In naming Rep. Roger Wicker to fill the unexpired U.S. Senate seat of Trent Lott, Gov. Haley Barbour said he wanted someone with a flat learning curve. Wicker has represented the state’s first congressional district in the U.S. House of Representatives since 1995, experience Barbour feels is important to assume Lott’s mantle and work on Capitol Hill.
“In my lifetime, no governor of Mississippi has appointed a United States senator, so you can imagine what a serious decision this one has been,” Barbour said. “To me, the first requirement was that the appointee share Sen. Lott’s conservative values and views and those of Sen. Cochran. Congressman Roger Wicker clearly meets that test.”
Barbour made the announcement at press conferences December 31, 2007, in Jackson and in Gulfport.

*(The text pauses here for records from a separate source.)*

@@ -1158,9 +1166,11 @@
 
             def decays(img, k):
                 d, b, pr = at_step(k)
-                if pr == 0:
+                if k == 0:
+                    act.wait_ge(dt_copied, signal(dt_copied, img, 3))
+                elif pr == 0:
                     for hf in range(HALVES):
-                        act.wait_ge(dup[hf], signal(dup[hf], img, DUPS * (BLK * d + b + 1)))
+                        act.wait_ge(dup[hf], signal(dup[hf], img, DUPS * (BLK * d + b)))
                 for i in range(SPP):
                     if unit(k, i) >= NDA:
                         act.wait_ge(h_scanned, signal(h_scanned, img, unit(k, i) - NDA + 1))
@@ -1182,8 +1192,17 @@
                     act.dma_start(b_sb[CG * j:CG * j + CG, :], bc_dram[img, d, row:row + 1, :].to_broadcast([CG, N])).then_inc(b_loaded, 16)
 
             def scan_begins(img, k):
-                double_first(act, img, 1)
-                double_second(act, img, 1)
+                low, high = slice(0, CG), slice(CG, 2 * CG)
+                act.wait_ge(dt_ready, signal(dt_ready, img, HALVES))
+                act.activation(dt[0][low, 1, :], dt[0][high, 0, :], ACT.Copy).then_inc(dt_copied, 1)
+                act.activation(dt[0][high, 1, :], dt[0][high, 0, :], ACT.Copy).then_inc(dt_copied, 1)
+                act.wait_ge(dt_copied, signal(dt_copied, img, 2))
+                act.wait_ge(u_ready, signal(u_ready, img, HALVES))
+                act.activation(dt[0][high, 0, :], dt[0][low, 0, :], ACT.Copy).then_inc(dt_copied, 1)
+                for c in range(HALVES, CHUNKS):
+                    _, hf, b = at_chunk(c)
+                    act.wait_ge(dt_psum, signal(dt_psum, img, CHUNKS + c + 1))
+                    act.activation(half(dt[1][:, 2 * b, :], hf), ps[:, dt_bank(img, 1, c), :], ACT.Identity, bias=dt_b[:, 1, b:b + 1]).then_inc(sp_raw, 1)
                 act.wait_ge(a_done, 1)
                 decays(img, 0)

Terry Cassreino, spokesman for the Mississippi Democratic Party, said the party will field strong, competitive candidates in races to oppose Wicker for the seat and to fill Wicker’s unexpired congressional spot.
“These candidates will be folks who can and will win both offices,” he said. “We believe that Mississippi, like the rest of the nation, will want to elect candidates who will be a part of the congressional majority in Washington. It’s important that the state has a seat at the table and a voice in all issues.”

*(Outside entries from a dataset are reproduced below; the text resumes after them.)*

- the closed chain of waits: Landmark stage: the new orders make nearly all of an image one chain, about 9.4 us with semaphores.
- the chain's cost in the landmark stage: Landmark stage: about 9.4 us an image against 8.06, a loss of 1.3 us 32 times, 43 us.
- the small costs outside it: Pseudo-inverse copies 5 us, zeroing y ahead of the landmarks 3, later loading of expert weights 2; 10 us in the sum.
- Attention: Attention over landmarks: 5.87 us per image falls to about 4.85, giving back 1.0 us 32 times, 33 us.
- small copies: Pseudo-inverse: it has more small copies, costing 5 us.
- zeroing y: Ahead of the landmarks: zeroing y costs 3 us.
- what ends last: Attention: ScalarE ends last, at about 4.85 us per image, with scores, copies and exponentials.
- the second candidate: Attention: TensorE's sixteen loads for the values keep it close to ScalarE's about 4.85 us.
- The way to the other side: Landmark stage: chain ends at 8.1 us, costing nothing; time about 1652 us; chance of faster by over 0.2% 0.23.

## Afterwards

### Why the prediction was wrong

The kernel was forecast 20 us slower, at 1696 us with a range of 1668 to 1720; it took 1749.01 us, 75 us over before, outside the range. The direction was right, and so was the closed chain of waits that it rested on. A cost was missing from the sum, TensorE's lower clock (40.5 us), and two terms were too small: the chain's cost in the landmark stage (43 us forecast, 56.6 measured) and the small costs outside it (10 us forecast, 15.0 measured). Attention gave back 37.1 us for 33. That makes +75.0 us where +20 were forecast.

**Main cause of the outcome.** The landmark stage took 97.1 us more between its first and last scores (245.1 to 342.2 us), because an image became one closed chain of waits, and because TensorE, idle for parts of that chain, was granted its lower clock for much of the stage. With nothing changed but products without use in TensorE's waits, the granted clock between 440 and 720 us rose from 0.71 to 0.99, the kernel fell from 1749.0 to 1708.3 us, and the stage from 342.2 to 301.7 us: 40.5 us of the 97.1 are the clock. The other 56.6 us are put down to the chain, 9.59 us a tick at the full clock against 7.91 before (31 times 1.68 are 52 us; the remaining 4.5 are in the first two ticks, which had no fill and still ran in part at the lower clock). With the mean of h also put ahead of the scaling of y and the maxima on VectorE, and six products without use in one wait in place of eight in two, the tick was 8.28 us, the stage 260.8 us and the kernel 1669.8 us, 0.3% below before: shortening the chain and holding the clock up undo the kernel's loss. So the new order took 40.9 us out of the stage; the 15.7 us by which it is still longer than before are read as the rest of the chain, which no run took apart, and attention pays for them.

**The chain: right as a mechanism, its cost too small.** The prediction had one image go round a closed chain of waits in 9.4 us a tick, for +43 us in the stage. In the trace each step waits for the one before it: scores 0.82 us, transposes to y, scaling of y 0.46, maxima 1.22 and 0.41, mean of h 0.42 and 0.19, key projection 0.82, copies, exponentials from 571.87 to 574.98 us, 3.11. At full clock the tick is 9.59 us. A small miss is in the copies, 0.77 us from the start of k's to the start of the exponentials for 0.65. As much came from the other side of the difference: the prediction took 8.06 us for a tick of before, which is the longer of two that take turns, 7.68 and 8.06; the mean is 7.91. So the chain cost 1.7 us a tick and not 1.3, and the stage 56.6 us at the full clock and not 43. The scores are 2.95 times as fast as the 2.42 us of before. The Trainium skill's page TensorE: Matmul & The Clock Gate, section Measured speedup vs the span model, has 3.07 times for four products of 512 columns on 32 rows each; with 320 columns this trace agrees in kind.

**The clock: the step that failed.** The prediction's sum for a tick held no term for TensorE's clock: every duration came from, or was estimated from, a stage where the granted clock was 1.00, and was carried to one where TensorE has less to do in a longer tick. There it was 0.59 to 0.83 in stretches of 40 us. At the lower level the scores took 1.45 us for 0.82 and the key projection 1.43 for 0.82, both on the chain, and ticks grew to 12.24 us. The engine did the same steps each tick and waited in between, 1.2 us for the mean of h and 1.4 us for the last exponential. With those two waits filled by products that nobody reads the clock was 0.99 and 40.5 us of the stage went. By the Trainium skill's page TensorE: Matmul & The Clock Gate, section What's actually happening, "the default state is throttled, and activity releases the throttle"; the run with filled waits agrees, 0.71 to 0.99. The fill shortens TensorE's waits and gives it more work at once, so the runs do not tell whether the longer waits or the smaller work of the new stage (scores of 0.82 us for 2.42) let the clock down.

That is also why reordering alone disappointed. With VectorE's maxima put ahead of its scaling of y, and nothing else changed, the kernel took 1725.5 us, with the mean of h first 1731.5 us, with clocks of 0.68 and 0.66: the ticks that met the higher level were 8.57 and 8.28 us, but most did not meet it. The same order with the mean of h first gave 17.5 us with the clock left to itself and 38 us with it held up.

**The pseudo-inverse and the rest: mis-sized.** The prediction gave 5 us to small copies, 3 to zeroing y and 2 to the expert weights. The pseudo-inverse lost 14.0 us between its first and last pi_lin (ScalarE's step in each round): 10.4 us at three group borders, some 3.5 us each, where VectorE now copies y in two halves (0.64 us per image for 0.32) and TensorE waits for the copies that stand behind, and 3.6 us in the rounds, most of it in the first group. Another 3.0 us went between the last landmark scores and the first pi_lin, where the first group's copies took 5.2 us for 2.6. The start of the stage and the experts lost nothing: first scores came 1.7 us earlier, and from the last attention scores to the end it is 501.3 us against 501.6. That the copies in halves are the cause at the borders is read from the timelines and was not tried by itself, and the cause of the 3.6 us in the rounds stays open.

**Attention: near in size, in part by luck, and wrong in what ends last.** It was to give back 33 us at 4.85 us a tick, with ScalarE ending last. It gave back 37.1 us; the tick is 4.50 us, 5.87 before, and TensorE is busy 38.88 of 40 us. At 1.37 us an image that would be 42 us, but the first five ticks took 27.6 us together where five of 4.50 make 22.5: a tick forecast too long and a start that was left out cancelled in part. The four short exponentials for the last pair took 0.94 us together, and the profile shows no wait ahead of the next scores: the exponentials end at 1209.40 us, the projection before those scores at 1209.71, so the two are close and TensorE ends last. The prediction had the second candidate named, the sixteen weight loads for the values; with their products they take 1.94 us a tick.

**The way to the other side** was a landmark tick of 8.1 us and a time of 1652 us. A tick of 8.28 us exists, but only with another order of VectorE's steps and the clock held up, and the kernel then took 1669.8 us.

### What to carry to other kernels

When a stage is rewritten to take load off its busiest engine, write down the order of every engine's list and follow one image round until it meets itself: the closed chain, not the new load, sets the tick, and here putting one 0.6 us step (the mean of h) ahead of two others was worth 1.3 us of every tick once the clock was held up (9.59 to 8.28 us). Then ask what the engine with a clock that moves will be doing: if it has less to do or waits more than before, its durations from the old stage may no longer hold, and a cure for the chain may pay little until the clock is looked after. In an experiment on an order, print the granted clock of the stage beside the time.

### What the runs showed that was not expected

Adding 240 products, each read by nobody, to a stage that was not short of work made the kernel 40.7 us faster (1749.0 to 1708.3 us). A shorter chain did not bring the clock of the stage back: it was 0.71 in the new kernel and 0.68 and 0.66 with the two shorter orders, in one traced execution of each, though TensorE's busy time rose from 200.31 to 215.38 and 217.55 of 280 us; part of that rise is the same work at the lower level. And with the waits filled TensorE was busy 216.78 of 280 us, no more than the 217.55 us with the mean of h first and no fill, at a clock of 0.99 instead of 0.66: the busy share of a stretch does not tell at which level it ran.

He said no candidates have announced but the party anticipates names to be revealed soon. “We will have the best possible candidates to take back these spots,” he added. “We also believe Mississippi state law is clear and that the governor must call for an election within 100 days of the official resignation.”
Barbour has set the special election for November 2008. That means Wicker has almost a full year to serve in the post before voters have the opportunity to vote for him or another candidate to fill the remainder of the term.
Wayne Dowdy, chairman of the Mississippi Democratic Party, said the official state attorney general’s opinion affirms what the party has said since Lott announced his plans to resign: state law requires an election within 100 days if the senator resigns from office before the end of the year.
“Doing so will guarantee that Mississippians are represented in Washington as soon as possible by someone who is duly elected by the people,” he said. “Scheduling an election for November 2008 would deny the people immediate representation by someone of their choice.”
Wicker, who also served in the State Senate and on the staff of Sen. Lott, called his selection a distinct honor and an awesome responsibility to be named to serve in Lott’s place.
“From all accounts, Gov. Barbour has gone through a careful and deliberate process in arriving at this moment, during which he considered the names of a large number of outstanding and talented Mississippians,” he said. “I am all the more humbled by this knowledge.”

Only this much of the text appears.